El sueño de tener unas gafas Ray Ban

En 1943 la Óptica de Santos, en la calle de las Tiendas, ya vendía gafas protectoras del sol

Una mujer frente a la fachada lateral de la iglesia de San Sebastián.
Una mujer frente a la fachada lateral de la iglesia de San Sebastián. La Voz
Eduardo de Vicente
20:57 • 08 may. 2022

Las gafas de sol, que hoy forman parte de nuestra indumentaria cotidiana y están al alcance de todos los estratos sociales, llegó a ser un elemento terapéutico primero y más tarde un elitismo.



Cuando en la primavera de 1943 el óptico almeriense Martín de Santos puso en su escaparate de la calle de las Tiendas aquellas gafas extrañas con cristales oscuros que no tenían graduación, lo hizo movido por motivos sanitarios. Las entonces llamadas gafas para el sol no estaban pensadas como adorno ni para ser usadas por razones estéticas, sino por encima de todo para paliar las graves consecuencias que los efectos solares, unidos a las malas condiciones higiénicas, provocaban sobre los ojos. El sol de Almería era una fuente inagotable de cataratas, mientras que la miseria en la que vivía una parte de su población contribuía a agravar la enfermedad del tracoma. En los años de la posguerra los arrabales de la ciudad estaban llenos de ciegos y los médicos emprendían auténticas cruzadas para evitar que tanto las cataratas como el tracoma siguieran sembrando el caos. 
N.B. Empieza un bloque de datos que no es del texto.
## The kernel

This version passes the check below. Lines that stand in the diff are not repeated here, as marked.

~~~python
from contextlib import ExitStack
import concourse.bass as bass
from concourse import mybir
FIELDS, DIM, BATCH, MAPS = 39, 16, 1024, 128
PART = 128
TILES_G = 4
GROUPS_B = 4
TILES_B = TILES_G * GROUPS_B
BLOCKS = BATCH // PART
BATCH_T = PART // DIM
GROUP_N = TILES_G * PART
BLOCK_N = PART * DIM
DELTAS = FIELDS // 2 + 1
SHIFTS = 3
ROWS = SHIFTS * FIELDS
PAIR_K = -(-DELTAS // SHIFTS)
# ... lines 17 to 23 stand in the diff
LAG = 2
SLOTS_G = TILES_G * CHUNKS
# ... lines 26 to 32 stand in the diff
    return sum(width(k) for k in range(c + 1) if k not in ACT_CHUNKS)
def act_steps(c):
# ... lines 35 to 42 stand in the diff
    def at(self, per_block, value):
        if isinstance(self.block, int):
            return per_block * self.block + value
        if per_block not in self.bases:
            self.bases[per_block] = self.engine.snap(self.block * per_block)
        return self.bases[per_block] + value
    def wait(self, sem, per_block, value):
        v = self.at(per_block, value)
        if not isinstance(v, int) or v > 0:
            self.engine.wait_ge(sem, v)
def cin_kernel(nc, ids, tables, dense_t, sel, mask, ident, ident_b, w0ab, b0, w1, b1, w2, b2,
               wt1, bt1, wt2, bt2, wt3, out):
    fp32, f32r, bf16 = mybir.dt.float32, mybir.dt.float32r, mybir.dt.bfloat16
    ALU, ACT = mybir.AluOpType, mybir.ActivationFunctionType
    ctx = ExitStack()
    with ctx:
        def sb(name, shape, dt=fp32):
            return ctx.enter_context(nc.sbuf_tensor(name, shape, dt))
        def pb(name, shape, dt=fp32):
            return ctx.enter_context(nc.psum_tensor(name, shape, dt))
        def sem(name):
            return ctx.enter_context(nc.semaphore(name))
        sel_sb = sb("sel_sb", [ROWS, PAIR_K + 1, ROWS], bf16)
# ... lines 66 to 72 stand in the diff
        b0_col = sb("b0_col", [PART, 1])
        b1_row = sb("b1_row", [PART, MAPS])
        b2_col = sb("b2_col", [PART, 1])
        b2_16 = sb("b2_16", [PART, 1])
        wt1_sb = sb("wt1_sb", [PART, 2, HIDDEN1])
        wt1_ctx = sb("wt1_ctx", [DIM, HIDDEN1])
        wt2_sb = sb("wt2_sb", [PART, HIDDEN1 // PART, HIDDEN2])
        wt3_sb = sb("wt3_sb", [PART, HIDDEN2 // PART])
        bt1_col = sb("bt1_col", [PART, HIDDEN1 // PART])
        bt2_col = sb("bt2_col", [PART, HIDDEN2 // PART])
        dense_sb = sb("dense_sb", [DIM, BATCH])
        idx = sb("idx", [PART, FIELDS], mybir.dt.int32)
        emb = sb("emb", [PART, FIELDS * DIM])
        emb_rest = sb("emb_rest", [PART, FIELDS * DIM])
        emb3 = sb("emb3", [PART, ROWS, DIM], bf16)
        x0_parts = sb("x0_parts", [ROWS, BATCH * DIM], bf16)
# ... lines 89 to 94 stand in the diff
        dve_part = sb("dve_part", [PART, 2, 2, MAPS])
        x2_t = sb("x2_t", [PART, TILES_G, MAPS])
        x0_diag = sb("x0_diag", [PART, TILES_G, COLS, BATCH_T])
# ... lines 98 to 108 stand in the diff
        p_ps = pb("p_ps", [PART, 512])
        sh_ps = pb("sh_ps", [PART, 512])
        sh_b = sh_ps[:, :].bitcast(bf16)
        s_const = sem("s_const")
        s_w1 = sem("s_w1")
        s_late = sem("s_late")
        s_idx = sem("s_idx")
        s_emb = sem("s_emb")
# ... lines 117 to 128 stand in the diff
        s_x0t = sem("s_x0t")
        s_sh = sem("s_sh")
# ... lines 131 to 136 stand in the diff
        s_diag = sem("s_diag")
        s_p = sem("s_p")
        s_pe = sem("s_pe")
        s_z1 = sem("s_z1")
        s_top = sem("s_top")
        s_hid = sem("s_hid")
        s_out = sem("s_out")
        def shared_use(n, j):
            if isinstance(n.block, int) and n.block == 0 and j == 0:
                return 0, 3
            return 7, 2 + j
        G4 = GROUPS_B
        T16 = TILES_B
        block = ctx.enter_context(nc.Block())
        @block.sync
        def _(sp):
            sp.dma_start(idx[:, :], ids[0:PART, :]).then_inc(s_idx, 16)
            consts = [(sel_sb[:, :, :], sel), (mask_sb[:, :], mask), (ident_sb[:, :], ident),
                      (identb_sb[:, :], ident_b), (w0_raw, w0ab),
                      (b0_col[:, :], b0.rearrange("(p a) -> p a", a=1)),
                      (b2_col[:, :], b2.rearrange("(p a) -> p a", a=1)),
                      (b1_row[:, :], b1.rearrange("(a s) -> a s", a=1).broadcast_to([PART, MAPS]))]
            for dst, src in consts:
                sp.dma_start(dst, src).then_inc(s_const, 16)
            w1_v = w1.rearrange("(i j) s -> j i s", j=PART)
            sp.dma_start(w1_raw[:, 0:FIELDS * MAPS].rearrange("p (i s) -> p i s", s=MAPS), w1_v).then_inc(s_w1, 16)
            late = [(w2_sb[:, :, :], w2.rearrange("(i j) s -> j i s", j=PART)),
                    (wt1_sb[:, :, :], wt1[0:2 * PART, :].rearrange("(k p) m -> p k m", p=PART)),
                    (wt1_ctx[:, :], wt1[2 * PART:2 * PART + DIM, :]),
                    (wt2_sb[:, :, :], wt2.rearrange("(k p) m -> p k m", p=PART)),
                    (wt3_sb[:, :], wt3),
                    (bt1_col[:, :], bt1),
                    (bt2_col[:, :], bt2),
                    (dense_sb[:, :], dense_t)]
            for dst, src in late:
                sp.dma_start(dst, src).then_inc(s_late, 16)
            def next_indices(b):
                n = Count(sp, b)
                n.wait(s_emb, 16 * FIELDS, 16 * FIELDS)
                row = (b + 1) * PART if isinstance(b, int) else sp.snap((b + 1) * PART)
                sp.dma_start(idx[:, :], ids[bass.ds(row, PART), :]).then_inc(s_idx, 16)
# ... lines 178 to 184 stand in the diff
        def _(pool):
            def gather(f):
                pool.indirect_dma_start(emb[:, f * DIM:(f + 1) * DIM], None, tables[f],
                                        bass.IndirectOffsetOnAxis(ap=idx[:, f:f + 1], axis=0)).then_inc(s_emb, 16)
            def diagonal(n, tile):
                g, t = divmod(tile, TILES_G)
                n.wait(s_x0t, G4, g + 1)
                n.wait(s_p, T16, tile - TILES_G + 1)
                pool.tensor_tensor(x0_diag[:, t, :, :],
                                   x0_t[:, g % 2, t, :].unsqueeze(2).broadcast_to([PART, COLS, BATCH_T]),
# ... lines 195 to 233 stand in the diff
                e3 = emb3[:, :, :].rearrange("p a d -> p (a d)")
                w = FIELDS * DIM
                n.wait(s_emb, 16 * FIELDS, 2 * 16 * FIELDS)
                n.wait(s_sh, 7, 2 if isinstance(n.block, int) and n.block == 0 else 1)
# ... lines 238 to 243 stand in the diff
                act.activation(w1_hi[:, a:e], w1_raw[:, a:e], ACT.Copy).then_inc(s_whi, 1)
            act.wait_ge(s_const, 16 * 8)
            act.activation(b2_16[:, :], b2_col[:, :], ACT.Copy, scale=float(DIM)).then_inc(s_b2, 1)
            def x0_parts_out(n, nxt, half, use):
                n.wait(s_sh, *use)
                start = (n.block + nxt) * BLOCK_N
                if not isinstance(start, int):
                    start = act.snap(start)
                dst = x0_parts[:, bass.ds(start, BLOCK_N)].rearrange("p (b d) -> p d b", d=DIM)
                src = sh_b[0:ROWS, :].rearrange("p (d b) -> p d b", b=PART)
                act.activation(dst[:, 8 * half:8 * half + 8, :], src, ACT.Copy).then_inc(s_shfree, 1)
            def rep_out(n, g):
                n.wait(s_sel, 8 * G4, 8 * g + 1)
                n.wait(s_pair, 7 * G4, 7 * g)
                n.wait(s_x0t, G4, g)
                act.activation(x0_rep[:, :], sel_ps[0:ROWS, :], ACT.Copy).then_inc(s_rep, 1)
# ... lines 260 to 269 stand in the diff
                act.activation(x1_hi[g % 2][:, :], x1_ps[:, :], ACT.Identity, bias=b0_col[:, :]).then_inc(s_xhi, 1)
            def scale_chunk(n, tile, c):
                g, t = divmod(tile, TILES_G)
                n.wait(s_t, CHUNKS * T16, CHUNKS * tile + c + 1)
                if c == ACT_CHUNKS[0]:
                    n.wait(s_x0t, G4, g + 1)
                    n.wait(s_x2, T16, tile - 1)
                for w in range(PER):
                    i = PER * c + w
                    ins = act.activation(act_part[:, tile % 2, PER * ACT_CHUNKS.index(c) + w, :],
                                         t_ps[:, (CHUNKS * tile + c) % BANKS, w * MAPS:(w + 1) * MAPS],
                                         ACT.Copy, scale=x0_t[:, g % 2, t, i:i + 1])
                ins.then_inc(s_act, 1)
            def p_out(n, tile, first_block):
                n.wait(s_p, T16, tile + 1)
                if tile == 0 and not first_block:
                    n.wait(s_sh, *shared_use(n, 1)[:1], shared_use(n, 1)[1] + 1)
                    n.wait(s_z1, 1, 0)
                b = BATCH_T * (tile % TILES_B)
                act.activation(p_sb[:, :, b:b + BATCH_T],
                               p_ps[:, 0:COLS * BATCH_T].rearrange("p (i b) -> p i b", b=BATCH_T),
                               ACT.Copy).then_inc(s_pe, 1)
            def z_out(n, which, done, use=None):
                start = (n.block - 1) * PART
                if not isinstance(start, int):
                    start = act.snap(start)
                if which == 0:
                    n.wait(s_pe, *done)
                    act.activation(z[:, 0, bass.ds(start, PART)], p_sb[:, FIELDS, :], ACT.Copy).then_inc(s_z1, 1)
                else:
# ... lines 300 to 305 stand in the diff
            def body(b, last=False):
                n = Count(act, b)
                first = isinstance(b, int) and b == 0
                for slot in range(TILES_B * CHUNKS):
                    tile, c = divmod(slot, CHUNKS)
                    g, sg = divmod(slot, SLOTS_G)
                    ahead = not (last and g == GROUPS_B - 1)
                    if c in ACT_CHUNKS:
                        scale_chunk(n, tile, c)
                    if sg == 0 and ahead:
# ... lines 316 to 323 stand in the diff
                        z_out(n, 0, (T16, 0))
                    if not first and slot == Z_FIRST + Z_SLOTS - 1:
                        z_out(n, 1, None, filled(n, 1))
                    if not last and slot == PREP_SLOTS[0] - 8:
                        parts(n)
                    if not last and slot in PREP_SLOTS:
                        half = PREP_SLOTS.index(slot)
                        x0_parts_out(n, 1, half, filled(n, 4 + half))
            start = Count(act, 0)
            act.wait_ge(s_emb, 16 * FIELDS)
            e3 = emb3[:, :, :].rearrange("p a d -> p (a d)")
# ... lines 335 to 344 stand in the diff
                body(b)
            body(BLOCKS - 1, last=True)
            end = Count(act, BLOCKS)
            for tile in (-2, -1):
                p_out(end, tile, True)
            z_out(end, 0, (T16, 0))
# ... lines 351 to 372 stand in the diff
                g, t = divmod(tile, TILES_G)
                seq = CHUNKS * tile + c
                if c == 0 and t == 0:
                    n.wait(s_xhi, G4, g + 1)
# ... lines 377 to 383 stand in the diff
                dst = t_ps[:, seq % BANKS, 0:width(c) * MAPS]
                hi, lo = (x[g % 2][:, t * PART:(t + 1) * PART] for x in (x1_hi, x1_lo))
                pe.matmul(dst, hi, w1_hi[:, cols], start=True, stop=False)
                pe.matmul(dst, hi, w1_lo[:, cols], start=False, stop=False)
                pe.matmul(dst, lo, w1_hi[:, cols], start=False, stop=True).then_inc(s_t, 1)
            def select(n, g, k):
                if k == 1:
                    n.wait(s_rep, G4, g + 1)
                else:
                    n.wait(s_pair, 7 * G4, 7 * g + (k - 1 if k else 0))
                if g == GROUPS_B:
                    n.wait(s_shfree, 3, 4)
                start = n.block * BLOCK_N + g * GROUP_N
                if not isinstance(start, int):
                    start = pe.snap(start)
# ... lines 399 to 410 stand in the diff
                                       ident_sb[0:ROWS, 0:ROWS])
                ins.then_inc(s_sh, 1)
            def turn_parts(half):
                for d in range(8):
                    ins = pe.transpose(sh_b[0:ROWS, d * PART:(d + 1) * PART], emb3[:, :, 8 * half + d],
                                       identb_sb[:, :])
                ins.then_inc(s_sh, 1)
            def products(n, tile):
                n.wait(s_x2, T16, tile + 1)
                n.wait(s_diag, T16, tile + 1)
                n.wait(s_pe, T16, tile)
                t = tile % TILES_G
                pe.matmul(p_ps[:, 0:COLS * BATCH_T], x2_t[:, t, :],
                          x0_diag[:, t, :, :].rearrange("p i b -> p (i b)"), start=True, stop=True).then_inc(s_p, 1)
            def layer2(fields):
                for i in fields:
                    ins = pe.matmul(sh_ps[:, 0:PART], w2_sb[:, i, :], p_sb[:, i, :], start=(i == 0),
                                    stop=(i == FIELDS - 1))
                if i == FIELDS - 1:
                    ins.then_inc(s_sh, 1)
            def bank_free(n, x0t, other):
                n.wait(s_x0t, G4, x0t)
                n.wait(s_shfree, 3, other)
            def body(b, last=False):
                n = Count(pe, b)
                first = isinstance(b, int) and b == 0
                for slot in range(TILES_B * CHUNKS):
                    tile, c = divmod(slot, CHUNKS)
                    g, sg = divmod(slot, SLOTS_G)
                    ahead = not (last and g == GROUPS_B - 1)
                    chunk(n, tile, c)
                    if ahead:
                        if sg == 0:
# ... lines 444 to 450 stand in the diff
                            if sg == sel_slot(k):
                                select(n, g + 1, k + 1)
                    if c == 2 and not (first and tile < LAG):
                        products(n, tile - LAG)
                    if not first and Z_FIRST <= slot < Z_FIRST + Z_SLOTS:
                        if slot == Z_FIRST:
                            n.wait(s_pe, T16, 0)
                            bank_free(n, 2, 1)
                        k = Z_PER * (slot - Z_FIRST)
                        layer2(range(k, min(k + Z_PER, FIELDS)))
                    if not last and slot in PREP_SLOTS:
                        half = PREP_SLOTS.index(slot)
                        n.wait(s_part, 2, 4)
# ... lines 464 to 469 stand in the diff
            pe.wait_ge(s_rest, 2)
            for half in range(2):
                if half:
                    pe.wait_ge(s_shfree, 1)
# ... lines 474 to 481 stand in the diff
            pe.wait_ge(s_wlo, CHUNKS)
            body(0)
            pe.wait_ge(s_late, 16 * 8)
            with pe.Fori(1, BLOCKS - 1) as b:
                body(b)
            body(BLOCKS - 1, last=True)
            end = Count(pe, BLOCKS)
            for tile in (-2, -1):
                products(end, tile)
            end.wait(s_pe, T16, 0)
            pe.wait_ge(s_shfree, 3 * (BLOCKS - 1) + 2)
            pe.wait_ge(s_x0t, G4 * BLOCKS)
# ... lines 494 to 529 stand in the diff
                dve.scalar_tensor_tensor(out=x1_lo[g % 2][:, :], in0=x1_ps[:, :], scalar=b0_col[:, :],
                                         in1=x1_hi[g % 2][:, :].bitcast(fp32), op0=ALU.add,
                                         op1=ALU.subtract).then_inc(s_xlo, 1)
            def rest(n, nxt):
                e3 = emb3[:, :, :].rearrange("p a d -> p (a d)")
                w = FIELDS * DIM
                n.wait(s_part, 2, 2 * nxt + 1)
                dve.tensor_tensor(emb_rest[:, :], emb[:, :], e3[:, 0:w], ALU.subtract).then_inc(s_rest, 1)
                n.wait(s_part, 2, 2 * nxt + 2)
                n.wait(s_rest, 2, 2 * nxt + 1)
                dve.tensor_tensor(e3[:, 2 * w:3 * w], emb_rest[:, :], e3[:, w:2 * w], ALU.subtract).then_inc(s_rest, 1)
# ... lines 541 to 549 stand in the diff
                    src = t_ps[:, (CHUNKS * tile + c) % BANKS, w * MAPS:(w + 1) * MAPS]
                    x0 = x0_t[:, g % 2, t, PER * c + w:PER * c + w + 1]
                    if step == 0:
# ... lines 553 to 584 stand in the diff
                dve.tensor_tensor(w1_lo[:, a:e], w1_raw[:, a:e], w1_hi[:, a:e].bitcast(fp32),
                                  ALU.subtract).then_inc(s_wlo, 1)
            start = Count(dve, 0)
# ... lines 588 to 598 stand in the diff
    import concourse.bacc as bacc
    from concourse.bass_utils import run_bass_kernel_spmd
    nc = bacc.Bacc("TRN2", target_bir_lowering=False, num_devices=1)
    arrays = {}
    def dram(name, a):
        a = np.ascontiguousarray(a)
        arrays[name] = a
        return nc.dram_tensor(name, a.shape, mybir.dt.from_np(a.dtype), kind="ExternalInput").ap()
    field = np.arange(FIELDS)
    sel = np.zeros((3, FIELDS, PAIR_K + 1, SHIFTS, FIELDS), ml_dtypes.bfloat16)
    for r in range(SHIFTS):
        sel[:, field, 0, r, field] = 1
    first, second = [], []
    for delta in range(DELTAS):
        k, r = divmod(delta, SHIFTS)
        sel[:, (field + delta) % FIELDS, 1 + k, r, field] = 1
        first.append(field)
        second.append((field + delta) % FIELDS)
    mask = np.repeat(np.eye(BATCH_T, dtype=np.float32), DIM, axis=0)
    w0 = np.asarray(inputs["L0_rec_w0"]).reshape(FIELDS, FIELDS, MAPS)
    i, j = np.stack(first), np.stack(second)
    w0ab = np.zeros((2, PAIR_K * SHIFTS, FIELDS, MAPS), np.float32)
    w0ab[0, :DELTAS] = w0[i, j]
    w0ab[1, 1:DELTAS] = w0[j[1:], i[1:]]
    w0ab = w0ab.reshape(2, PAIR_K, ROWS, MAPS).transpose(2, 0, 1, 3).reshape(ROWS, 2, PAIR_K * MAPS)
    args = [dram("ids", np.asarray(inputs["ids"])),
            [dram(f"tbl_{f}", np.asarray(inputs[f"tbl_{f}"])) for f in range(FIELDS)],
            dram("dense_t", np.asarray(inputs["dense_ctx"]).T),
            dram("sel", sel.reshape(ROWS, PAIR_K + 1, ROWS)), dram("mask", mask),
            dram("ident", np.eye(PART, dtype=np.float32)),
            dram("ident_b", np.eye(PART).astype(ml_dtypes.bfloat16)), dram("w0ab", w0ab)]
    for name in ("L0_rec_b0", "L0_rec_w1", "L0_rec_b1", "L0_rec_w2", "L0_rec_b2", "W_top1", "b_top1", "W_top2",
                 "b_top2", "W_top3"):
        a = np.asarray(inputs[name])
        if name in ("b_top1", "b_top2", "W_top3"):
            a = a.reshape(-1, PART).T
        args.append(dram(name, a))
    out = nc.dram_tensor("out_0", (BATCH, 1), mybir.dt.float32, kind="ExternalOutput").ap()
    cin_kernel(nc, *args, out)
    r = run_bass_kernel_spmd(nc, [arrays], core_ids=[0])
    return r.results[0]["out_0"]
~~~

En este contexto de ojos heridos llegaron a las ópticas principales de Almería, que entonces eran la de Santos y la de Agustín Apoita, las primeras gafas para el sol.  Los médicos de cabecera, alertados por los oculistas, recomendaban a sus pacientes utilizar este tipo de gafas para evitar males mayores, pero su precio no estaba al alcance de los más modestos y no tardó en convertirse en un pequeño lujo de la alta sociedad.



El Gobernador



Las gafas de sol más famosas de la posguerra en Almería fueron sin duda las del Gobernador civil Manuel Urbina Carrera, que no se las quitaba ni para entrar al cine. Sus gafas tenían los cristales tan oscuros que era imposible adivinarle el movimiento de los ojos, lo que le permitía poder evadirse de cualquier ceremonia aburrida con facilidad y refugiarse allí donde habitaban las musarañas.



Nadie sabía si el Gobernador estaba atento al conferenciante de turno o estaba absorto en sus sueños con la mirada puesta en sus pensamientos, gracias a ese escudo que siempre llevaba puesto. Las gafas de Urbina Carrera crearon pronto tendencia y los políticos locales no tardaron en imitarlo. Aquel que cuando llegaba el mes de junio no llevaba sus gafas protectoras puestas se quedaba en fuera de juego.



En los años sesenta las gafas para el sol fueron derivando hacia una moda imparable, empujada por los vientos que soplaban del cine. Las grandes estrellas de las películas de entonces se veían más espléndidas si llevaban unas buenas gafas de sol. Después llegaron a nuestras playas los turistas, que acabaron de convencernos de que no se trataba de un lujo ni de un capricho, que aquellas gafas de cristales oscuros eran una necesidad en una tierra como la nuestra donde el sol no daba tregua durante todo el año.



Para muchos adolescentes de los años setenta, las gafas de sol fueron una prenda más que los colocaba en la onda de la moda imperante. Si llevabas tu pantalón vaquero de la marca Alton, tu polo Fred Perry y tus gafillas de sol reglamentarias eras capitán general en aquellas tardes de cañas, tertulias y ligoteo inocente en el Parrilla Pasaje o en las reuniones con música de fondo en el bar las Vegas. 


Con unas buenas gafas de sol ya no había nadie que se atreviera a decirnos legañosos. Aquella prenda te daba un toque moderno y te elevaba un peldaño por encima del estrato adolescente más arrabalero, donde estaban aquellos que eran calificados como horteras. Con unas gafas de sol elegantes nunca parecías un hortera aunque lo fueras irremediablemente.


Recuerdo que éramos muchos los que soñábamos con poder tener algún día unas gafas de sol de la marca Ray Ban, que no sé por qué motivo se convirtieron en un auténtico objeto de deseo de la juventud de aquel tiempo. El mito de aquellas gafas americanas se nos rompía en mil pedazos cuando de pronto uno de la pandilla llegaba presumiendo de Ray Ban cuando se trataba claramente de unas gafas de imitación de aquellas que traían en el barco de Melilla y que vendían los mismos mercaderes que traficaban con los quesos de bola, con las botellas de Wisky y con las cajas de condones.